▶ [What this task involves]
Reproduce the data in full, exactly as it appears.

********

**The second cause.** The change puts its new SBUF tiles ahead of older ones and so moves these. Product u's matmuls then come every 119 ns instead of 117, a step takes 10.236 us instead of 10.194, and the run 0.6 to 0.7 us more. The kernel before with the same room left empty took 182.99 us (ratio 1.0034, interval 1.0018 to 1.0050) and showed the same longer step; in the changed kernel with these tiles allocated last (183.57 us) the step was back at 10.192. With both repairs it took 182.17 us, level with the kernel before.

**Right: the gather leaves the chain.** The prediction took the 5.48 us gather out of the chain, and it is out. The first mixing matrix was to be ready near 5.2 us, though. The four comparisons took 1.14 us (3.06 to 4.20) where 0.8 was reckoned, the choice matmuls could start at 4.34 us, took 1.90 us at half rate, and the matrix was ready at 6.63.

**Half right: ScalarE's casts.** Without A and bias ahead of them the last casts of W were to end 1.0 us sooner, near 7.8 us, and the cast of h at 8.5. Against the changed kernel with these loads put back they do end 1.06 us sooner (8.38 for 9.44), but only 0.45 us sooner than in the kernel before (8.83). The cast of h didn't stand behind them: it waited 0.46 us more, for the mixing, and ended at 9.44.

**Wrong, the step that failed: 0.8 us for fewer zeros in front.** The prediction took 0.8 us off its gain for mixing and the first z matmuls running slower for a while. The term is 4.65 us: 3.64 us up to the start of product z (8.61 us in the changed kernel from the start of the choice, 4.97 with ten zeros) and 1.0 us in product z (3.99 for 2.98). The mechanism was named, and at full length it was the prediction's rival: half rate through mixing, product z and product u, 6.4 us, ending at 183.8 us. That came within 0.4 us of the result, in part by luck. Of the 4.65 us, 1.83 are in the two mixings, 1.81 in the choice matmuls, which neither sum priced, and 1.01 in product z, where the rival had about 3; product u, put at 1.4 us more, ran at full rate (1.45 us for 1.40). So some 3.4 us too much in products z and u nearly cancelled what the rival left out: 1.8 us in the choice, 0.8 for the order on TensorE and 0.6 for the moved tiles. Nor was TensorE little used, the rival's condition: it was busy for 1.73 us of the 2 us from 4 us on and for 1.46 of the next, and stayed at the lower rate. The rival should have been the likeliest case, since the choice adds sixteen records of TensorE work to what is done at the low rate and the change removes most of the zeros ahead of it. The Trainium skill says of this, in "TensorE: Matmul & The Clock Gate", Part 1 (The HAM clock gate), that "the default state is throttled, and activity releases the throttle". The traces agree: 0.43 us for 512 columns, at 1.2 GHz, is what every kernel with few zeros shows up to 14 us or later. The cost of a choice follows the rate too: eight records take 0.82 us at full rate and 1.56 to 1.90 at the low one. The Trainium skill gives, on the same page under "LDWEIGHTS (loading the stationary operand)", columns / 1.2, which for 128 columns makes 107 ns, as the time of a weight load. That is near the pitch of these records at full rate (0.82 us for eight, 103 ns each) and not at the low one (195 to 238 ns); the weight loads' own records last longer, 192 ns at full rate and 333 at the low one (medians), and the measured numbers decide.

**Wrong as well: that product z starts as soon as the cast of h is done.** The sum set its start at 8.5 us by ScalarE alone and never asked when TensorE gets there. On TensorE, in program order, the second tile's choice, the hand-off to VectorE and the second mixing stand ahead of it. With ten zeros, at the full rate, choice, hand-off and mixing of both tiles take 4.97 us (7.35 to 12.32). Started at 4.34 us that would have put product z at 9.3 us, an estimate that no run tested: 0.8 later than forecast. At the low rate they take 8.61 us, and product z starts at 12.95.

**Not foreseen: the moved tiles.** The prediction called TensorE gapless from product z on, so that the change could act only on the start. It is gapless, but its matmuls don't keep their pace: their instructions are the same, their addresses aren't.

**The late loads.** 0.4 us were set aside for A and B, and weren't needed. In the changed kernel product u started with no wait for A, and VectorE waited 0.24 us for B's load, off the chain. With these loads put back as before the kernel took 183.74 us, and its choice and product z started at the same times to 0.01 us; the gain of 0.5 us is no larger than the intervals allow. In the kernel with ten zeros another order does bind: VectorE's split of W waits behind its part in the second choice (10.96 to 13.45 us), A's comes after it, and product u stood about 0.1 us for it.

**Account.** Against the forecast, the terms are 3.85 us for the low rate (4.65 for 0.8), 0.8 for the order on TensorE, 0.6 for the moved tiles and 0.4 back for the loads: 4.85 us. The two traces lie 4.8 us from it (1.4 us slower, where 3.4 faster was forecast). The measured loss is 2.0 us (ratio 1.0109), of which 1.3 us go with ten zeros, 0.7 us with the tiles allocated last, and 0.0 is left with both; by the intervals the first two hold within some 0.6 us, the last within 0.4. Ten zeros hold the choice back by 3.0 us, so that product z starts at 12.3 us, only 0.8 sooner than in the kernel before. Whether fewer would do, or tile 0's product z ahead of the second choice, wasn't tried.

********

▶ [Written solution]
**The second cause.** The change puts its new SBUF tiles ahead of older ones and so moves these. Product u's matmuls then come every 119 ns instead of 117, a step takes 10.236 us instead of 10.194, and the run 0.6 to 0.7 us more. The kernel before with the same room left empty took 182.99 us (ratio 1.0034, interval 1.0018 to 1.0050) and showed the same longer step; in the changed kernel with these tiles allocated last (183.57 us) the step was back at 10.192. With both repairs it took 182.17 us, level with the kernel before.

**Right: the gather leaves the chain.** The prediction took the 5.48 us gather out of the chain, and it is out. The first mixing matrix was to be ready near 5.2 us, though. The four comparisons took 1.14 us (3.06 to 4.20) where 0.8 was reckoned, the choice matmuls could start at 4.34 us, took 1.90 us at half rate, and the matrix was ready at 6.63.

**Half right: ScalarE's casts.** Without A and bias ahead of them the last casts of W were to end 1.0 us sooner, near 7.8 us, and the cast of h at 8.5. Against the changed kernel with these loads put back they do end 1.06 us sooner (8.38 for 9.44), but only 0.45 us sooner than in the kernel before (8.83). The cast of h didn't stand behind them: it waited 0.46 us more, for the mixing, and ended at 9.44.

**Wrong, the step that failed: 0.8 us for fewer zeros in front.** The prediction took 0.8 us off its gain for mixing and the first z matmuls running slower for a while. The term is 4.65 us: 3.64 us up to the start of product z (8.61 us in the changed kernel from the start of the choice, 4.97 with ten zeros) and 1.0 us in product z (3.99 for 2.98). The mechanism was named, and at full length it was the prediction's rival: half rate through mixing, product z and product u, 6.4 us, ending at 183.8 us. That came within 0.4 us of the result, in part by luck. Of the 4.65 us, 1.83 are in the two mixings, 1.81 in the choice matmuls, which neither sum priced, and 1.01 in product z, where the rival had about 3; product u, put at 1.4 us more, ran at full rate (1.45 us for 1.40). So some 3.4 us too much in products z and u nearly cancelled what the rival left out: 1.8 us in the choice, 0.8 for the order on TensorE and 0.6 for the moved tiles. Nor was TensorE little used, the rival's condition: it was busy for 1.73 us of the 2 us from 4 us on and for 1.46 of the next, and stayed at the lower rate. The rival should have been the likeliest case, since the choice adds sixteen records of TensorE work to what is done at the low rate and the change removes most of the zeros ahead of it. The Trainium skill says of this, in "TensorE: Matmul & The Clock Gate", Part 1 (The HAM clock gate), that "the default state is throttled, and activity releases the throttle". The traces agree: 0.43 us for 512 columns, at 1.2 GHz, is what every kernel with few zeros shows up to 14 us or later. The cost of a choice follows the rate too: eight records take 0.82 us at full rate and 1.56 to 1.90 at the low one. The Trainium skill gives, on the same page under "LDWEIGHTS (loading the stationary operand)", columns / 1.2, which for 128 columns makes 107 ns, as the time of a weight load. That is near the pitch of these records at full rate (0.82 us for eight, 103 ns each) and not at the low one (195 to 238 ns); the weight loads' own records last longer, 192 ns at full rate and 333 at the low one (medians), and the measured numbers decide.

**Wrong as well: that product z starts as soon as the cast of h is done.** The sum set its start at 8.5 us by ScalarE alone and never asked when TensorE gets there. On TensorE, in program order, the second tile's choice, the hand-off to VectorE and the second mixing stand ahead of it. With ten zeros, at the full rate, choice, hand-off and mixing of both tiles take 4.97 us (7.35 to 12.32). Started at 4.34 us that would have put product z at 9.3 us, an estimate that no run tested: 0.8 later than forecast. At the low rate they take 8.61 us, and product z starts at 12.95.

**Not foreseen: the moved tiles.** The prediction called TensorE gapless from product z on, so that the change could act only on the start. It is gapless, but its matmuls don't keep their pace: their instructions are the same, their addresses aren't.

**The late loads.** 0.4 us were set aside for A and B, and weren't needed. In the changed kernel product u started with no wait for A, and VectorE waited 0.24 us for B's load, off the chain. With these loads put back as before the kernel took 183.74 us, and its choice and product z started at the same times to 0.01 us; the gain of 0.5 us is no larger than the intervals allow. In the kernel with ten zeros another order does bind: VectorE's split of W waits behind its part in the second choice (10.96 to 13.45 us), A's comes after it, and product u stood about 0.1 us for it.

**Account.** Against the forecast, the terms are 3.85 us for the low rate (4.65 for 0.8), 0.8 for the order on TensorE, 0.6 for the moved tiles and 0.4 back for the loads: 4.85 us. The two traces lie 4.8 us from it (1.4 us slower, where 3.4 faster was forecast). The measured loss is 2.0 us (ratio 1.0109), of which 1.3 us go with ten zeros, 0.7 us with the tiles allocated last, and 0.0 is left with both; by the intervals the first two hold within some 0.6 us, the last within 0.4. Ten zeros hold the choice back by 3.0 us, so that product z starts at 12.3 us, only 0.8 sooner than in the kernel before. Whether fewer would do, or tile 0's product z ahead of the second choice, wasn't tried.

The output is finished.